Succinate production by Actinobacillus succinogenes . If the cost of bio-based succinate was competitive with that of the petrochemical-based alternative, maleic anhydride, a US $15 billion market could be based on succinate for producing bulk chemicals such as 1,4-butanediol (a precursor to “stronger-than-steel” plastics), diethyl succinate (a green solvent for replacement of methylene chloride), and adipic acid (nylon precursor). The development of a cost-effective industrial succinate fermentation will rely on organisms able to produce high concentrations of succinate and at high rates. Isolated from a cow rumen, the Gram negative bacterium, A. succinogenes, is the best natural succinate producer known (producing up to 80 or 100 g/l succinate from glucose), but it also produces acetate, formate, and ethanol as byproducts. Our goal is to engineer A. succinogenes to efficiently produce succinate as the sole fermentation product. Previous studies have involved 1) developing an A. succinogenes-Escherichia coli shuttle plasmid vector; 2) identifying the main active intermediary metabolic pathways using in vitro enzyme assays; 3) developing a chemically defined growth medium for A. succinogenes. This medium is used in 4) 13C-labeling experiments to confirm active metabolic pathways and measure intracellular metabolic fluxes, in an approach called metabolic flux analysis (MFA); and 5) identifying genes that can be used as markers in constructing knockout mutants.

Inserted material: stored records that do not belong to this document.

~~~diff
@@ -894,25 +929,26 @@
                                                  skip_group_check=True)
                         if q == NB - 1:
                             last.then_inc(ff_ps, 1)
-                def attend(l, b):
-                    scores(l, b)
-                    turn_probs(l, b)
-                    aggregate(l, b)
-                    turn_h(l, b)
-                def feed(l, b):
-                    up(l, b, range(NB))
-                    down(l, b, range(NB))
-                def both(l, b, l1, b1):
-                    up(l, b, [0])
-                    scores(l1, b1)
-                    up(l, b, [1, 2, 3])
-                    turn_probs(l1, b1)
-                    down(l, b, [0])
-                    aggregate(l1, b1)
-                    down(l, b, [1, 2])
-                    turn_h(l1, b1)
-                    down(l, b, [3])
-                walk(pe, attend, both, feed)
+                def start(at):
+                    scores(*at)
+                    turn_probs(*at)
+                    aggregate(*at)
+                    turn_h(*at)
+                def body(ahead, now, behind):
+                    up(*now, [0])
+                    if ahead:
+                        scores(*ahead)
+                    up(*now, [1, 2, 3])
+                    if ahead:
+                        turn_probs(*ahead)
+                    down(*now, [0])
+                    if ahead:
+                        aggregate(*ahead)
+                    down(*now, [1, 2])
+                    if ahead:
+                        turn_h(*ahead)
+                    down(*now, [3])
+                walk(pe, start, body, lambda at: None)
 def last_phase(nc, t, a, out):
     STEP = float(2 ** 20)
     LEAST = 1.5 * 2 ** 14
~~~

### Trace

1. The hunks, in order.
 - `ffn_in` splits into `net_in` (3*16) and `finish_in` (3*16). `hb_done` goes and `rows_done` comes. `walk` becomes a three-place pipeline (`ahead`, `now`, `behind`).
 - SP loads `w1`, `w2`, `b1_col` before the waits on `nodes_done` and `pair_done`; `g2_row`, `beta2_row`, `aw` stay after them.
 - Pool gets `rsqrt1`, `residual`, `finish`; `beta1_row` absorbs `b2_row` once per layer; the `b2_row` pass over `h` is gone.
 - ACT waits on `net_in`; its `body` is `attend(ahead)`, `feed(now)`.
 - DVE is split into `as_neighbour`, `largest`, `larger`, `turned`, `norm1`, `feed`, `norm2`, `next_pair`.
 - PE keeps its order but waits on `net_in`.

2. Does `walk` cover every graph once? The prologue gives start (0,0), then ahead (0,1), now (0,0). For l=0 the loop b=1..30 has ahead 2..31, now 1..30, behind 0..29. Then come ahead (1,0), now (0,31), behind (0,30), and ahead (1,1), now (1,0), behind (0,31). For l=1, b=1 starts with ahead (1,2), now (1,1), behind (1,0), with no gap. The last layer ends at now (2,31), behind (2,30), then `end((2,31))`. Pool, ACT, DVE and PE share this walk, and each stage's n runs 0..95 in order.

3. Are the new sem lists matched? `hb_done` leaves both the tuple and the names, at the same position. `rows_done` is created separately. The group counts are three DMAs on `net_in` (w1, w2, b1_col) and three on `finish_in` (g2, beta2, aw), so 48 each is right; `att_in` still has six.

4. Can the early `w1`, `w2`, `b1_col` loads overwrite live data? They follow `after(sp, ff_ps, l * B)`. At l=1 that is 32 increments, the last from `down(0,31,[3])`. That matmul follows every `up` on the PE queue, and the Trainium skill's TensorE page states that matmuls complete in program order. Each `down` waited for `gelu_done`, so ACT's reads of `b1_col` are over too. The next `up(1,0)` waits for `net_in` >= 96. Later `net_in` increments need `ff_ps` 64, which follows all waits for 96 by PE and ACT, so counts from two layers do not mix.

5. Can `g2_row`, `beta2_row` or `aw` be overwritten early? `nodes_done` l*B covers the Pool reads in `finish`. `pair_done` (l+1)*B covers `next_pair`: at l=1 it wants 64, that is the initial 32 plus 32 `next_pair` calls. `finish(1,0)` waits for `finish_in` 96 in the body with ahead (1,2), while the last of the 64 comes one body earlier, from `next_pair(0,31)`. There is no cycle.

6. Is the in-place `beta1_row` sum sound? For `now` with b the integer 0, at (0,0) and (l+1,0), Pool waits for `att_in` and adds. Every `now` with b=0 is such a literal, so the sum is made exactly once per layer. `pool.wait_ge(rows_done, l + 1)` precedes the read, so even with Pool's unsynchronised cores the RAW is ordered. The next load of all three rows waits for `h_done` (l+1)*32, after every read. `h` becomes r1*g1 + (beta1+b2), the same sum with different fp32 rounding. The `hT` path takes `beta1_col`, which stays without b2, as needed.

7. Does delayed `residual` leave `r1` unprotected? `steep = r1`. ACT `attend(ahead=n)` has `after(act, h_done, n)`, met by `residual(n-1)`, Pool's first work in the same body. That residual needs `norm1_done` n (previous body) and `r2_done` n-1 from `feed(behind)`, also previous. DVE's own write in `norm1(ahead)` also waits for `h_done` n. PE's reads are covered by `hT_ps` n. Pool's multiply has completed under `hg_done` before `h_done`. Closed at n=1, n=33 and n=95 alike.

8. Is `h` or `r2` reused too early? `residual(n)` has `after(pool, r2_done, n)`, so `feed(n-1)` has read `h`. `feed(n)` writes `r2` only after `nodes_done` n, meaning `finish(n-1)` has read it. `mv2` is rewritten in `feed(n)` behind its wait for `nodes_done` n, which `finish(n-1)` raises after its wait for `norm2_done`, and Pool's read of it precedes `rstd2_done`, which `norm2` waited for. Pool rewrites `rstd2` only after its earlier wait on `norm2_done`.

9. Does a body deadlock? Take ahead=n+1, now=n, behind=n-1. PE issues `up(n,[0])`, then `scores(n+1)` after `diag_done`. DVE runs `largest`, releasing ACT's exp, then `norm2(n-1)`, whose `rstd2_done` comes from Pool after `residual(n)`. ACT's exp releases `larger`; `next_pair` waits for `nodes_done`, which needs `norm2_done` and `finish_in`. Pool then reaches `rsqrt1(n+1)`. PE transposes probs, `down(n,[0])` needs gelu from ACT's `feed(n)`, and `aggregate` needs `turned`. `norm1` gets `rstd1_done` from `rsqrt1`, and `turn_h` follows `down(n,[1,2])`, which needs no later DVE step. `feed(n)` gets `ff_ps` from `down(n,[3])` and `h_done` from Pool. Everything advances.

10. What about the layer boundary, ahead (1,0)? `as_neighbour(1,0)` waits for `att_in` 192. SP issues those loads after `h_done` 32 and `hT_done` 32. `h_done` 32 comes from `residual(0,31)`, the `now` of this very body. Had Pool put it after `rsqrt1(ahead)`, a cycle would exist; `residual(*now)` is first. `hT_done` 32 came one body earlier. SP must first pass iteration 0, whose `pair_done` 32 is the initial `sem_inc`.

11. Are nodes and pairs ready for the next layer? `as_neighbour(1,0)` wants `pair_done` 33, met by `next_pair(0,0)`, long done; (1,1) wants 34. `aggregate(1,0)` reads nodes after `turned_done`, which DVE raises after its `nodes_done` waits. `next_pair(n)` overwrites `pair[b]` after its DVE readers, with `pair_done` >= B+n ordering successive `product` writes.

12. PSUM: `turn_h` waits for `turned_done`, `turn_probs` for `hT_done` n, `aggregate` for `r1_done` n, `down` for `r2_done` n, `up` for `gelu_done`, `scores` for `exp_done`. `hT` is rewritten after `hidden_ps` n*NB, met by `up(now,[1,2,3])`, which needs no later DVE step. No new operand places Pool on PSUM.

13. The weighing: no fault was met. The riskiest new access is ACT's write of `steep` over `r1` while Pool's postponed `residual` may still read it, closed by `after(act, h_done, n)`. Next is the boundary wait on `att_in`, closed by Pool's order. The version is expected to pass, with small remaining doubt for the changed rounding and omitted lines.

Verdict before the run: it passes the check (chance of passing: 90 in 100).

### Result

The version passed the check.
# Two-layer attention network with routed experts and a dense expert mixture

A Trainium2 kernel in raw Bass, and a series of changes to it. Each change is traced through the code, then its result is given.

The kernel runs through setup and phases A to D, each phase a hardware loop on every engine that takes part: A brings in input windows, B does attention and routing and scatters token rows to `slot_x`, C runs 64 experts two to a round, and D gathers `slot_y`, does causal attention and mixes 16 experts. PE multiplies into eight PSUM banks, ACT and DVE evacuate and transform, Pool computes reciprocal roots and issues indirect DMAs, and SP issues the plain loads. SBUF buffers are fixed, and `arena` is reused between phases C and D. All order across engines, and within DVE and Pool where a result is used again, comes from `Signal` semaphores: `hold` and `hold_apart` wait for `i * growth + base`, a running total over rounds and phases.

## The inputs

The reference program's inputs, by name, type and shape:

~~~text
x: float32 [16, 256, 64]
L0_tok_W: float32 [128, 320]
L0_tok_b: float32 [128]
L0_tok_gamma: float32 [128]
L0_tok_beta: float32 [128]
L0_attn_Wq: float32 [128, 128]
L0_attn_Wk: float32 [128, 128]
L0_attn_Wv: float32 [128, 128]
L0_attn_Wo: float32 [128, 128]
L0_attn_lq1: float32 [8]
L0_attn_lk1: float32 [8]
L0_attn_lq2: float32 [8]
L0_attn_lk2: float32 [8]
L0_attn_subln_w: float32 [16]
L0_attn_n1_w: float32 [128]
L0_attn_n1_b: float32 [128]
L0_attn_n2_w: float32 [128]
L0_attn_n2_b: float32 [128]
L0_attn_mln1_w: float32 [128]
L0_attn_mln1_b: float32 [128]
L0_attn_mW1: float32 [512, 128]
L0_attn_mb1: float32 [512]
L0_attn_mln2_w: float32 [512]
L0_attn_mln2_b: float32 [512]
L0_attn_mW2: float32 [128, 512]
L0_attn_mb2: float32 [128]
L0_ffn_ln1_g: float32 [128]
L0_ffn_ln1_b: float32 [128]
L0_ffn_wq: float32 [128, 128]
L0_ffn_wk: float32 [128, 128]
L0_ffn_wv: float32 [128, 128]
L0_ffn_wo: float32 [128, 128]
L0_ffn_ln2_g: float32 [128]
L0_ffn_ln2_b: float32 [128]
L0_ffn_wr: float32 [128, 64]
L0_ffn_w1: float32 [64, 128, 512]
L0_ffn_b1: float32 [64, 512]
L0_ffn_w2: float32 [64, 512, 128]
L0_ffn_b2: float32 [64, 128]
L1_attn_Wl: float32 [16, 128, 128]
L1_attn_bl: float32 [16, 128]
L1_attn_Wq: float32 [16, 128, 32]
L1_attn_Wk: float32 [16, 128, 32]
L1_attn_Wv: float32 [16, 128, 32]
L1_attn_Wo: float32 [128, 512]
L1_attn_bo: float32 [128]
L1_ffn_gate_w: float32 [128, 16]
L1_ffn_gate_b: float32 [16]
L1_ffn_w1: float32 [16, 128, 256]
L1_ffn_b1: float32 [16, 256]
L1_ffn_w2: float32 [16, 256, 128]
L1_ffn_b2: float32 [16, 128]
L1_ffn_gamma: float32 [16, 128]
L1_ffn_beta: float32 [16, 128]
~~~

Our MFA studies show that during growth on glucose, NADPH is produced primarily by the conversion of NADH to NADPH by transhydrogenase and/or by NADP-dependent malic enzyme. Significant forward and reverse fluxes through malic enzyme and/or oxaloacetate decarboxylase indicate that phosphoenolpyruvate, oxaloacetate, malate, and pyruvate represent four nodes for flux distribution between succinate and alternative fermentation products. High NaHCO 3 and H 2 concentrations increase succinate production at the expense of acetate and formate production. They do so by decreasing the amount of flux shunted by through malic enzyme and/or oxaloacetate decarboxylase from the succinate pathway to the formate, acetate, and ethanol pathway, and by increasing the pyruvate carboxylating flux. Pyruvate and formate dehydrogenase fluxes vary in response to the different redox demands imposed by the different NaHCO 3 and H 2 concentrations. Overall, these metabolic flux changes allow A. succinogenes to maintain a constant growth rate and biomass yield in all conditions. These metabolic constraints should be taken into consideration for designing effective metabolic engineering strategies to increase A. succinogenes succinate production.
Current and future work involves 1) evolving mutant strains that grow optimally on the most abundant lignocellulose sugars (e.g., xylose and L-arabinose), and on glycerol, a byproduct of biodiesel production; 2) characterizing the metabolism of these new strains by MFA; 3) developing a knockout methodology for A. succinogenes; and 4) engineering A. succinogenes for succinate homofermentation.